Measurement of SOD and MDA

In brief, the tissue samples were homogenized and then centrifuged to extract protein. Following the prescribed protocol, the activity of SOD and the concentration of MDA were measured using specific assay kits.

Intracellular ROS quantification

The levels of ROS within the cells were quantified utilizing a DCFH-DA fluorescent probe (S0033 M, Beyotime Biotechnology, Shanghai, China) followed the manufacturer’s guidelines. Following treatment, 10 µM DCFH-DA solution in medium devoid of FBS was added to each corresponding well. Afterward, the cells were incubated in a lightless setting at 37 °C for 20 min prior to being rinsed twice with medium devoid of FBS. The brightness of the fluorescence was captured with a fluorescence microscope.
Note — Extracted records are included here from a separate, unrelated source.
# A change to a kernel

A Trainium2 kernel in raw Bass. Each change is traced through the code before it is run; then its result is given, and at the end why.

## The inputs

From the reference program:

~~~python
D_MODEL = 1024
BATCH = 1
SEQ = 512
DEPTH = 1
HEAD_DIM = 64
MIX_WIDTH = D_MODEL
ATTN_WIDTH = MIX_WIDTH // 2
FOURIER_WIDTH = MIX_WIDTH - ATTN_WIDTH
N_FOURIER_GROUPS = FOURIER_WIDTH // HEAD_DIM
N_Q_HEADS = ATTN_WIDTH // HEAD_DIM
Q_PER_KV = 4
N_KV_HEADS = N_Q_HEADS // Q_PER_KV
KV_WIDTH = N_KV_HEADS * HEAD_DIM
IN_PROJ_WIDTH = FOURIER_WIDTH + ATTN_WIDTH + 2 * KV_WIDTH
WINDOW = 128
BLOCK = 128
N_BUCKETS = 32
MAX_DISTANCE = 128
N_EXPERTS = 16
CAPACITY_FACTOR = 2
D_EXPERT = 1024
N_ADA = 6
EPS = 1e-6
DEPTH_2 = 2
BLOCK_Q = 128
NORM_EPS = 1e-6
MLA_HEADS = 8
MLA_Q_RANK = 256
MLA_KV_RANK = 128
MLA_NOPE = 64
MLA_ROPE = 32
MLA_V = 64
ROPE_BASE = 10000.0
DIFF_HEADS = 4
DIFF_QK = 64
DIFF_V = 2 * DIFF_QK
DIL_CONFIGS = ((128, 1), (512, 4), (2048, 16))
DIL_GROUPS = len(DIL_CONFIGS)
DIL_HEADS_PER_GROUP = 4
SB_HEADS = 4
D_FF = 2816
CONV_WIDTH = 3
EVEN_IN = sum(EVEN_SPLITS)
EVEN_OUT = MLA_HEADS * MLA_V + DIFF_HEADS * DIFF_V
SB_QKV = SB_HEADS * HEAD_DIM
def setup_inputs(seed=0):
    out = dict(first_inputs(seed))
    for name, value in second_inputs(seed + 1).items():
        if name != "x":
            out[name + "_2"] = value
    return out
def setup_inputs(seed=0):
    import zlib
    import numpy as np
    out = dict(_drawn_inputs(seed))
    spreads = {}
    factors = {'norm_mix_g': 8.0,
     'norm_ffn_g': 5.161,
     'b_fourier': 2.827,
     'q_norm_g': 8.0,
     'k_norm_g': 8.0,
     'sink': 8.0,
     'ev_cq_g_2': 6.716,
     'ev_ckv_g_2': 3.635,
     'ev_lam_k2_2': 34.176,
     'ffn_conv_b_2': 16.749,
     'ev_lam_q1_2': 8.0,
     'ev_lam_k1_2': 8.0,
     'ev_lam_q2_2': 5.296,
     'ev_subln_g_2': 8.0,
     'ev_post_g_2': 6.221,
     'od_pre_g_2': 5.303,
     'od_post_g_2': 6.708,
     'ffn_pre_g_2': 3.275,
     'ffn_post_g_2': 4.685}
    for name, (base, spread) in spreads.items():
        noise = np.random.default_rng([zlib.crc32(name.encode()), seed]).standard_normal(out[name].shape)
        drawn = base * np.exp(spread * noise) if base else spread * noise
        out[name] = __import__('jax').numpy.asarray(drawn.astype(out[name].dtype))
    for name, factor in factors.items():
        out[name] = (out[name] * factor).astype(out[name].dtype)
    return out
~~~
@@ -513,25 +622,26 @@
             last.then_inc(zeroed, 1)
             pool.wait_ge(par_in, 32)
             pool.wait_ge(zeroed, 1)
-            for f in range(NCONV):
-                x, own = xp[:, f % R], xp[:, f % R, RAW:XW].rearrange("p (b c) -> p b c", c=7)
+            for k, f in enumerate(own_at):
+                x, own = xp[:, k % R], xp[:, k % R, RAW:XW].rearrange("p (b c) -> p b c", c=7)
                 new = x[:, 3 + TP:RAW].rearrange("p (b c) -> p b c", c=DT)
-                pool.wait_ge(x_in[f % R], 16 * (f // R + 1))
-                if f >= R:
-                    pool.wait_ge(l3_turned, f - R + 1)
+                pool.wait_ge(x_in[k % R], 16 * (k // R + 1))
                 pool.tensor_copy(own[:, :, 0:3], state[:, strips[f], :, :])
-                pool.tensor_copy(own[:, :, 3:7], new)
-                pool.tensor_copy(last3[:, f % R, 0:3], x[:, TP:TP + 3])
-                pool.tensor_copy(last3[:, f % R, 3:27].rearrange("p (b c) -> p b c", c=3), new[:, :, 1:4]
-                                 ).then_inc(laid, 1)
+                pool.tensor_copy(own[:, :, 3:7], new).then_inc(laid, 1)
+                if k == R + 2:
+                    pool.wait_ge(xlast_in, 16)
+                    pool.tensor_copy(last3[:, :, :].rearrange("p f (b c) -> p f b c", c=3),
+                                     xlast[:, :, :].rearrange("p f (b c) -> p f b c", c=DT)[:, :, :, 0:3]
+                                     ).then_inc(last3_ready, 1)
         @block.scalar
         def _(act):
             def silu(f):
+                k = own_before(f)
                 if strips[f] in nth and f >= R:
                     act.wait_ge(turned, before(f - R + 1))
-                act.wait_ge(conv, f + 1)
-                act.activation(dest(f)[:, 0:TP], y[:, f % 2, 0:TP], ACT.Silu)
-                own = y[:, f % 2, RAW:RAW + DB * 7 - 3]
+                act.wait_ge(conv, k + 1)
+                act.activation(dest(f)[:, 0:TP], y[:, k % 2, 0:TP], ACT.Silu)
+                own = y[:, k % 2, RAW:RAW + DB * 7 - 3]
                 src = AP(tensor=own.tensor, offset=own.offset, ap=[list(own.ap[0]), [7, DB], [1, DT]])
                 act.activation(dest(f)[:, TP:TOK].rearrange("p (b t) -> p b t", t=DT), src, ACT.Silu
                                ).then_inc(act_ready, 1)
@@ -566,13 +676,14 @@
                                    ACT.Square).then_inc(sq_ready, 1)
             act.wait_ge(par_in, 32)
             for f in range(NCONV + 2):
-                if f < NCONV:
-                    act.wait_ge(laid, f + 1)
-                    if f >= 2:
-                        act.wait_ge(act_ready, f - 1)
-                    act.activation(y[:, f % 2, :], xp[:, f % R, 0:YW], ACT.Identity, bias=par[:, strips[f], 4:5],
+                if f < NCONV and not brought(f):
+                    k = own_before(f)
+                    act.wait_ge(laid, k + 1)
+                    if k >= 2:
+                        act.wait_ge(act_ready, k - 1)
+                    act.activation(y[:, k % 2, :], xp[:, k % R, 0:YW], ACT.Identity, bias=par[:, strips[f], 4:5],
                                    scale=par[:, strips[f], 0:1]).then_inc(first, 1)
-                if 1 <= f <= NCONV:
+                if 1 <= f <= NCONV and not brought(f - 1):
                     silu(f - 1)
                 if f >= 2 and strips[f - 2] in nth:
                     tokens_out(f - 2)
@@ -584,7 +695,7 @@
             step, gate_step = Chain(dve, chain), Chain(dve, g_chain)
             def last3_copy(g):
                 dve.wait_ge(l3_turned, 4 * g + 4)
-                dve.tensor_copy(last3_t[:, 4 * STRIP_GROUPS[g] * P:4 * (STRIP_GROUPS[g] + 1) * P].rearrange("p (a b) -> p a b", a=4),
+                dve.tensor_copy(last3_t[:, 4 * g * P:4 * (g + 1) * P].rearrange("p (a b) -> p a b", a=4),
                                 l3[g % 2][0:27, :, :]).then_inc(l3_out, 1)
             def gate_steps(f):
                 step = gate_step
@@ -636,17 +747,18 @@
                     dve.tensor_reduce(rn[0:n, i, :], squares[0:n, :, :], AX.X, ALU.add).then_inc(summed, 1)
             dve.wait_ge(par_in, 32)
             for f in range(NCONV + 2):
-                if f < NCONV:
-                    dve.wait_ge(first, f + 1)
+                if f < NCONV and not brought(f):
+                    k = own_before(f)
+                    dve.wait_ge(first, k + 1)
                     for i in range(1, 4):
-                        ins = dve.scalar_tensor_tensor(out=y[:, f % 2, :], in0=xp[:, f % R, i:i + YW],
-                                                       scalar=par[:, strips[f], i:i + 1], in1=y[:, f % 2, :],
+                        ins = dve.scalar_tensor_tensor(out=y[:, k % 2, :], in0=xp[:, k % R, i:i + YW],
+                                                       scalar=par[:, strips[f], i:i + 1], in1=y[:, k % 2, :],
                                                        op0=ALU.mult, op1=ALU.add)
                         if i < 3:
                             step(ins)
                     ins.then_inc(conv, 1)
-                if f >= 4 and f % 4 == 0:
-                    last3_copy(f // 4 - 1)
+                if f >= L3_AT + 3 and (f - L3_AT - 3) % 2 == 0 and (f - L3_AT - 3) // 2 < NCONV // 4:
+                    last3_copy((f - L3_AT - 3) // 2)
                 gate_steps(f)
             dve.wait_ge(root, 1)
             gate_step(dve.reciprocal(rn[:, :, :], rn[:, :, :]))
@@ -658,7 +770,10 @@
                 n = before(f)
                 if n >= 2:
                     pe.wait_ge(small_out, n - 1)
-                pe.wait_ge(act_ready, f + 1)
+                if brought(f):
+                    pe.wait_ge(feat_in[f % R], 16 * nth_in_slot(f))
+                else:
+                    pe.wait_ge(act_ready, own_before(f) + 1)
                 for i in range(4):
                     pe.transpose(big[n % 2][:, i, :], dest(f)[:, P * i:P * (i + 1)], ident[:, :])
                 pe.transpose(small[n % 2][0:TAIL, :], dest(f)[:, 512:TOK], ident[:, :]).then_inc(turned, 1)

Transepithelial electrical resistance (TER) evaluation

To evaluate cell barrier performance in a controlled environment, TER was measured daily in three specific regions of the samples using a Milli-cell electrical resistance system (Millipore, Massachusetts, USA). Sertoli cells were initially inoculated in MilliCell Hanging Cell Culture Inserts (PET 0.4 μm, Millipore, Massachusetts, USA) at a concentration of 0.5 × 106 cells/cm2 and allowed to develop for three days to establish cellular barriers. After treatment, a Millicell electrical resistance system (Millipore, Massachusetts, USA) was used to measure the TER. The TER was calculated by the following formula: TER (Ω·cm2) = (resistance from treatment (Ω) - initial resistance (Ω)) × surface area of membrane (cm2).

Statistical analysis

The data illustrated in this investigation were sourced from a minimum of three distinct in vivo specimens and three separate in vitro trials. The outcomes were visualized utilizing GraphPad Prism 7 (GraphPad Software, California, USA) and are reported as the means ± standard deviations (SDs). Statistical significance across various groups was scrutinized utilizing SPSS 19.0 software (SPSS, Illinois, USA) through independent t tests and one-way analyses of variance (ANOVAs) followed by post hoc assessments of least significant divergence (matching variances) or Games-Howell (mismatching variances). A significance level of P < 0.05 was used to determine statistical significance.